» **ASSIGNED TASK**:
Your answer should be every line with the word "lines", copied from the data below.

» **INPUT DATA**:
* * *

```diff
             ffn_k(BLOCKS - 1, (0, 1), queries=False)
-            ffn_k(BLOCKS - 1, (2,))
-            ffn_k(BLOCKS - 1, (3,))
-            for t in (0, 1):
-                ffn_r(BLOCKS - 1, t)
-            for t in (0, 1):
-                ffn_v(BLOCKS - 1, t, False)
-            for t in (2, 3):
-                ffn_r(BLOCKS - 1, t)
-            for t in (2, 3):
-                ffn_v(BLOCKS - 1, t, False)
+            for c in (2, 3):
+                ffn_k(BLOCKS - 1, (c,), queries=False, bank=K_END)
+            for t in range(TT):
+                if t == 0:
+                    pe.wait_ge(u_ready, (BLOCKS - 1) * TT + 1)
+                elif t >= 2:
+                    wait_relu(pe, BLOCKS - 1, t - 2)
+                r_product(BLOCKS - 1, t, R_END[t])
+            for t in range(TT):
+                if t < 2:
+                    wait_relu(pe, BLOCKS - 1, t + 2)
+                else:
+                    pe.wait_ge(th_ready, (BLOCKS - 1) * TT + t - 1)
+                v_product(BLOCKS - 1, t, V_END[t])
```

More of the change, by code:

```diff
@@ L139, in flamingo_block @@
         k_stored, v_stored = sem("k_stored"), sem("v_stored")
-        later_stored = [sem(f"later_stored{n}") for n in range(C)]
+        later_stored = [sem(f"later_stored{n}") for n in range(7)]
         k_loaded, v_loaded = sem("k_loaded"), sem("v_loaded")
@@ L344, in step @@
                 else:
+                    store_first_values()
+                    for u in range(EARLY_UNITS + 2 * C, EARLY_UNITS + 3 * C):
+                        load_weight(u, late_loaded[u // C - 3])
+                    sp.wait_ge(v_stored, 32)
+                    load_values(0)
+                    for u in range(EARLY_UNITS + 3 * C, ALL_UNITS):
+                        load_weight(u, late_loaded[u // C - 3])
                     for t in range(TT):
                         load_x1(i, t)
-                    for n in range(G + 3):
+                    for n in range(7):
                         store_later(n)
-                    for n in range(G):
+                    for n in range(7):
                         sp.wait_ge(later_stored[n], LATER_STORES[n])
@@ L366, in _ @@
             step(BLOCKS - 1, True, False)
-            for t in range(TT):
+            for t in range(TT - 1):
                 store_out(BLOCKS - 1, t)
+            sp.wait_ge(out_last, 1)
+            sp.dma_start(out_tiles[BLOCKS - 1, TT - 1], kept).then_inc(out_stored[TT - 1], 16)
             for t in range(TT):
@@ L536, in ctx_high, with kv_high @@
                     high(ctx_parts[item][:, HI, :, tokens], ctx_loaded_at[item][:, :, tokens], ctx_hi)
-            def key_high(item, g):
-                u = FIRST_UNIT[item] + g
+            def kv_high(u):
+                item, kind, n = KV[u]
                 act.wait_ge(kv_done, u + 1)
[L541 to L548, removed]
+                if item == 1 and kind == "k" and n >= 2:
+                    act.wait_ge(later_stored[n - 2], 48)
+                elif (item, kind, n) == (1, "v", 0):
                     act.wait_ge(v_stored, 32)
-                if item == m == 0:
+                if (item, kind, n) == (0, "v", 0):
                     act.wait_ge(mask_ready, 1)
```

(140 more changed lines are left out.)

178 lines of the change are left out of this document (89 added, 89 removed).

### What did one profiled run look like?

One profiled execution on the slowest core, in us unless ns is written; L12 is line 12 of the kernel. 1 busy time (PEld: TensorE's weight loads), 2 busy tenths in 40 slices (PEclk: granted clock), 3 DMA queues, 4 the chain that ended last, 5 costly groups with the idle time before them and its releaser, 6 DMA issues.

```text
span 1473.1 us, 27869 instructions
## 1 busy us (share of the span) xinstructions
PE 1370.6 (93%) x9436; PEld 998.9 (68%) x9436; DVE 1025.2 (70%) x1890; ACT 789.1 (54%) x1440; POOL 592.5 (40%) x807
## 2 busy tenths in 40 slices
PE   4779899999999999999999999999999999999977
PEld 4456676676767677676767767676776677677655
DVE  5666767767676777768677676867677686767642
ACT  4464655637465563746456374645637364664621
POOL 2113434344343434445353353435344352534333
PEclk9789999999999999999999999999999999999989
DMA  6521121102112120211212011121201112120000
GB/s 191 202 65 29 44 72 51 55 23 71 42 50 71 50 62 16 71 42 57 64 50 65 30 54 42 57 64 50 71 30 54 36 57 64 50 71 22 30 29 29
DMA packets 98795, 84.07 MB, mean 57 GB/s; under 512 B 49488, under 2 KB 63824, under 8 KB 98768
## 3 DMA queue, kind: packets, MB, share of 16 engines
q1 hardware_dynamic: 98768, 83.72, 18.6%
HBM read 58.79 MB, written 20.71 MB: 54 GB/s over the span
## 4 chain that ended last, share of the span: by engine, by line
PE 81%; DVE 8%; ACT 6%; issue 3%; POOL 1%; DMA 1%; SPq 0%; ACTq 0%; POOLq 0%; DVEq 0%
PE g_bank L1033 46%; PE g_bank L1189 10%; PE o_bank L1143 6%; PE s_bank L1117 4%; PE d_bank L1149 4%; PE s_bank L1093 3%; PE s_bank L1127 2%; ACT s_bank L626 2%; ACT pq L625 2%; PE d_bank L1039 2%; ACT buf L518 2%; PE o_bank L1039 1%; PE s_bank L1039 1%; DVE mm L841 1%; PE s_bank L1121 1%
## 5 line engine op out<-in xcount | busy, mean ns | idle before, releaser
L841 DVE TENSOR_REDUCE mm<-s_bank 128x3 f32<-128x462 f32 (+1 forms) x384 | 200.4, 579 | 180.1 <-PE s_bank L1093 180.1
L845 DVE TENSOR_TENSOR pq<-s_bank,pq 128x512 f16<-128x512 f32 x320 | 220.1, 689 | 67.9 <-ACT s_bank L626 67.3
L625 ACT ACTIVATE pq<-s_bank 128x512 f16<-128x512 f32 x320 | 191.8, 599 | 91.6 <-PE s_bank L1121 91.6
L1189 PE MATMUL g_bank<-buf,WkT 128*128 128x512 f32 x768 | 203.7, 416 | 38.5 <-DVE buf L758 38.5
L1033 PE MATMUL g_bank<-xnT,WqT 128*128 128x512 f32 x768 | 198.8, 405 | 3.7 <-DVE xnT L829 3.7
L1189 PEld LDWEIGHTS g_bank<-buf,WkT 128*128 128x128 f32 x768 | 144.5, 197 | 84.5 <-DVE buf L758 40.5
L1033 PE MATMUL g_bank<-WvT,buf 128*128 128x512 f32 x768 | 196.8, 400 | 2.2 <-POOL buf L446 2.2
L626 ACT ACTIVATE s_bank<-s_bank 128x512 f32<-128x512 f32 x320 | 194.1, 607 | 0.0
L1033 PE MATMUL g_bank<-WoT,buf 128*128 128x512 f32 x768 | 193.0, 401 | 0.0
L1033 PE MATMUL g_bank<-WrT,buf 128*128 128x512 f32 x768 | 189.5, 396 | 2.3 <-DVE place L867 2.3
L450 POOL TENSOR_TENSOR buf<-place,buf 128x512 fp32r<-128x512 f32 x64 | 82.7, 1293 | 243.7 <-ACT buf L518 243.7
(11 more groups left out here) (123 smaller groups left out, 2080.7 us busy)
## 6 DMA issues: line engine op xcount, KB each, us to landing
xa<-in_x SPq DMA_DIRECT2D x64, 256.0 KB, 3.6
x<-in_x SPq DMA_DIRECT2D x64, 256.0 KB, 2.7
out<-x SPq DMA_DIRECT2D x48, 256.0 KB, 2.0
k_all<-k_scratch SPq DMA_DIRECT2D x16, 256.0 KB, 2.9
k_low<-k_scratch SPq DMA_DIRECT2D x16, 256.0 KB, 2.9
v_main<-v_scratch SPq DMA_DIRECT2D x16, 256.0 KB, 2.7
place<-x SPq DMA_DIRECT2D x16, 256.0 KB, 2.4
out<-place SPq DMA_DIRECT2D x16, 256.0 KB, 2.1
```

* * *

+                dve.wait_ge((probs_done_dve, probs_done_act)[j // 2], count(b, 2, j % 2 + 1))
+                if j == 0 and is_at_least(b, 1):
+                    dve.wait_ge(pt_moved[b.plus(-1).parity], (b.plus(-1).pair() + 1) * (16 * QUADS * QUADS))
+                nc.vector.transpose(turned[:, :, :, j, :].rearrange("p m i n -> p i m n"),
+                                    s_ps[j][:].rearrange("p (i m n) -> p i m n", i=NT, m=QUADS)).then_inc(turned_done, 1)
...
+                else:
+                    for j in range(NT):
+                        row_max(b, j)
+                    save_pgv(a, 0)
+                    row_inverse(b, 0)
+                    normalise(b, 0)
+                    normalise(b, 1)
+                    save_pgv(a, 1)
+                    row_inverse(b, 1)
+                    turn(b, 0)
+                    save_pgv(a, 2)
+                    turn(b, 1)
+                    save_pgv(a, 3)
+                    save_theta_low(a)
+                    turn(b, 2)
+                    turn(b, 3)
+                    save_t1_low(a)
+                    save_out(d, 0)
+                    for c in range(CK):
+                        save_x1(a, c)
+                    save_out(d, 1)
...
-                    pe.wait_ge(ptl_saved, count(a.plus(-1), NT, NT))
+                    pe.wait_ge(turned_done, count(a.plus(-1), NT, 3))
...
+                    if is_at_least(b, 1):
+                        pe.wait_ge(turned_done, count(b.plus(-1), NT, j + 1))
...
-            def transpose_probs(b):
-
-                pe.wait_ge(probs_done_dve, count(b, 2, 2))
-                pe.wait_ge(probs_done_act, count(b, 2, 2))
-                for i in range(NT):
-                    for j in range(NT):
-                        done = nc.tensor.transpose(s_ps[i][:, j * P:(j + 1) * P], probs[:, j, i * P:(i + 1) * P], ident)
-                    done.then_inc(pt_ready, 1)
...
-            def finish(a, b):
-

* * *

» **SOLUTION**:
(140 more changed lines are left out.)
178 lines of the change are left out of this document (89 added, 89 removed).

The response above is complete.